• **INPUT FOR THIS TASK**
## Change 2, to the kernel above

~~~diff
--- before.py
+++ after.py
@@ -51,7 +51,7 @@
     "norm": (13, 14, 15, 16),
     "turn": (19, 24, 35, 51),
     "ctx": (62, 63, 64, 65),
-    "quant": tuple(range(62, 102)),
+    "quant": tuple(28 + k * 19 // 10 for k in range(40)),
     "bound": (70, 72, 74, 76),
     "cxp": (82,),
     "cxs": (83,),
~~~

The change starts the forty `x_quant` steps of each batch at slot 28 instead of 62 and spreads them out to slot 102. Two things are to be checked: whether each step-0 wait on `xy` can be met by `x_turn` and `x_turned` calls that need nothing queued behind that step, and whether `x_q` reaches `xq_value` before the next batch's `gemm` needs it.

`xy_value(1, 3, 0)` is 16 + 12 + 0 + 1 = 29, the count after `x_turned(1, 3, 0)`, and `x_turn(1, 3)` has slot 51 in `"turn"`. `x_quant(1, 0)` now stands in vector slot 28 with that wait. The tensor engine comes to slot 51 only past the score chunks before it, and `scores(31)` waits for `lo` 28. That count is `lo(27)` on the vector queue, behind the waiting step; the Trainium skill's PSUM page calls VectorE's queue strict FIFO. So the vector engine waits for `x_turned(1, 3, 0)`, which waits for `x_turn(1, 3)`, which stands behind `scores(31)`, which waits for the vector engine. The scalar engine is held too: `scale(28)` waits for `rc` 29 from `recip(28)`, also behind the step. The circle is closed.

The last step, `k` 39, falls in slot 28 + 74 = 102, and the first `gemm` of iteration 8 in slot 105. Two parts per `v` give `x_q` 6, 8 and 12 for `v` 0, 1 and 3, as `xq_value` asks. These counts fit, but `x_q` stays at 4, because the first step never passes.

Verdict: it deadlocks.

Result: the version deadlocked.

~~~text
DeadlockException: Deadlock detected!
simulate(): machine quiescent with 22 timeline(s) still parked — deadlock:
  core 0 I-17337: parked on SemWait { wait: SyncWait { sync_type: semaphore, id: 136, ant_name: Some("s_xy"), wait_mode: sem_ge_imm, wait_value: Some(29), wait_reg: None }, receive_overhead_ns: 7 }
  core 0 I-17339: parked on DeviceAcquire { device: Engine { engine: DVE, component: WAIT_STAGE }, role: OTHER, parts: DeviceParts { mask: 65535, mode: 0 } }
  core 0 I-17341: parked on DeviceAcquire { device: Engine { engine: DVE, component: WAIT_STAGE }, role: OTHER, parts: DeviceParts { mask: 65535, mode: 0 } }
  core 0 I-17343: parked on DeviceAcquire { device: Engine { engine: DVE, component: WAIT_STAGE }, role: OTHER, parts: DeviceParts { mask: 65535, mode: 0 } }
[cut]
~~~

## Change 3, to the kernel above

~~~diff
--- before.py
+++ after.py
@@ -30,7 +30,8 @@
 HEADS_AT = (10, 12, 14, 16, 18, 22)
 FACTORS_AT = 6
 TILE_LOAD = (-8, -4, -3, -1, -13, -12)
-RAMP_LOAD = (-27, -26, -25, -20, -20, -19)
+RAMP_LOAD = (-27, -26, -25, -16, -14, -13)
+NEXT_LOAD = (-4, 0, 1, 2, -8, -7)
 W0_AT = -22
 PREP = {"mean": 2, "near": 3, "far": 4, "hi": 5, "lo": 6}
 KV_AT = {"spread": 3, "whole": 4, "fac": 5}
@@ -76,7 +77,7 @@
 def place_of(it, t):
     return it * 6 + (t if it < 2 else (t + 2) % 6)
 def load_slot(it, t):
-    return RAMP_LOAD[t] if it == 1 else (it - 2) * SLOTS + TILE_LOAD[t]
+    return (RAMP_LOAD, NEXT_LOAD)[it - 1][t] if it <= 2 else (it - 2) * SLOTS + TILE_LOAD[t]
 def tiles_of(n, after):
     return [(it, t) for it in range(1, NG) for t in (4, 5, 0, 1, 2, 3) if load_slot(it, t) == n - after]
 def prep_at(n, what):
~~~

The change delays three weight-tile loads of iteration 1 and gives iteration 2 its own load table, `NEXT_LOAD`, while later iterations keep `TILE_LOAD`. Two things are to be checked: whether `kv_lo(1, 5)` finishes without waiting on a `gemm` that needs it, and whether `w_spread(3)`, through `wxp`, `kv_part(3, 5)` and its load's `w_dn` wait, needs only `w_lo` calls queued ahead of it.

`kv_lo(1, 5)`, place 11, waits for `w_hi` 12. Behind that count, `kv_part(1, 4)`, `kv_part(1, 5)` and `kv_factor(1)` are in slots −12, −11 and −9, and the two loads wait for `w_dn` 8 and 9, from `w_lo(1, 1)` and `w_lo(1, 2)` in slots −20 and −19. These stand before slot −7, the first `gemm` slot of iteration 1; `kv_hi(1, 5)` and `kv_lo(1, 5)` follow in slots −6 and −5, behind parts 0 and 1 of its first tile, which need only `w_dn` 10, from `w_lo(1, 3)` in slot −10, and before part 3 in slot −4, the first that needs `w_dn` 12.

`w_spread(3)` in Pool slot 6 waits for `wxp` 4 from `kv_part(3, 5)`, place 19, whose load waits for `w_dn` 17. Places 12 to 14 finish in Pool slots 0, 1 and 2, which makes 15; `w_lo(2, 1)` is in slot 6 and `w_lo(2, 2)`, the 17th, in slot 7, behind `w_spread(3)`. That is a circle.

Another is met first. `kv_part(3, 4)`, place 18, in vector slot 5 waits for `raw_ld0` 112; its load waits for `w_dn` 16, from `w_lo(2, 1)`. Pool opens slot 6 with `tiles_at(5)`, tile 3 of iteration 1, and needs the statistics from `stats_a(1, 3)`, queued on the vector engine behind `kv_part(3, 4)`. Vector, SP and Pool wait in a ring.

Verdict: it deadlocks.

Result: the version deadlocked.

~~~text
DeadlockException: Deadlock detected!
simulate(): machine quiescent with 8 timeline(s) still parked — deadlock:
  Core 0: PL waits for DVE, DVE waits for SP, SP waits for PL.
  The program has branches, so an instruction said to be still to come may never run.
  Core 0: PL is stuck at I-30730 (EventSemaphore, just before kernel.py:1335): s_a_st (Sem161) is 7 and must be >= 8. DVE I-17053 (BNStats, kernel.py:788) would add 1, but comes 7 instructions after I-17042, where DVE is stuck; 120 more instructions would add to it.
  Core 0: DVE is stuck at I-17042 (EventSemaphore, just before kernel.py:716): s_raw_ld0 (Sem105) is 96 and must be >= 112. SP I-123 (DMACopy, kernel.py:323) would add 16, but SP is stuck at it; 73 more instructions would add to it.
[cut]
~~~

• **TASK REQUIREMENTS**
Everything from the line with "The program has" down to the last line of the data above should be returned exactly, with both ends kept and nothing added.

• **TASK OUTPUT**
  The program has branches, so an instruction said to be still to come may never run.
  Core 0: PL is stuck at I-30730 (EventSemaphore, just before kernel.py:1335): s_a_st (Sem161) is 7 and must be >= 8. DVE I-17053 (BNStats, kernel.py:788) would add 1, but comes 7 instructions after I-17042, where DVE is stuck; 120 more instructions would add to it.
  Core 0: DVE is stuck at I-17042 (EventSemaphore, just before kernel.py:716): s_raw_ld0 (Sem105) is 96 and must be >= 112. SP I-123 (DMACopy, kernel.py:323) would add 16, but SP is stuck at it; 73 more instructions would add to it.
[cut]
~~~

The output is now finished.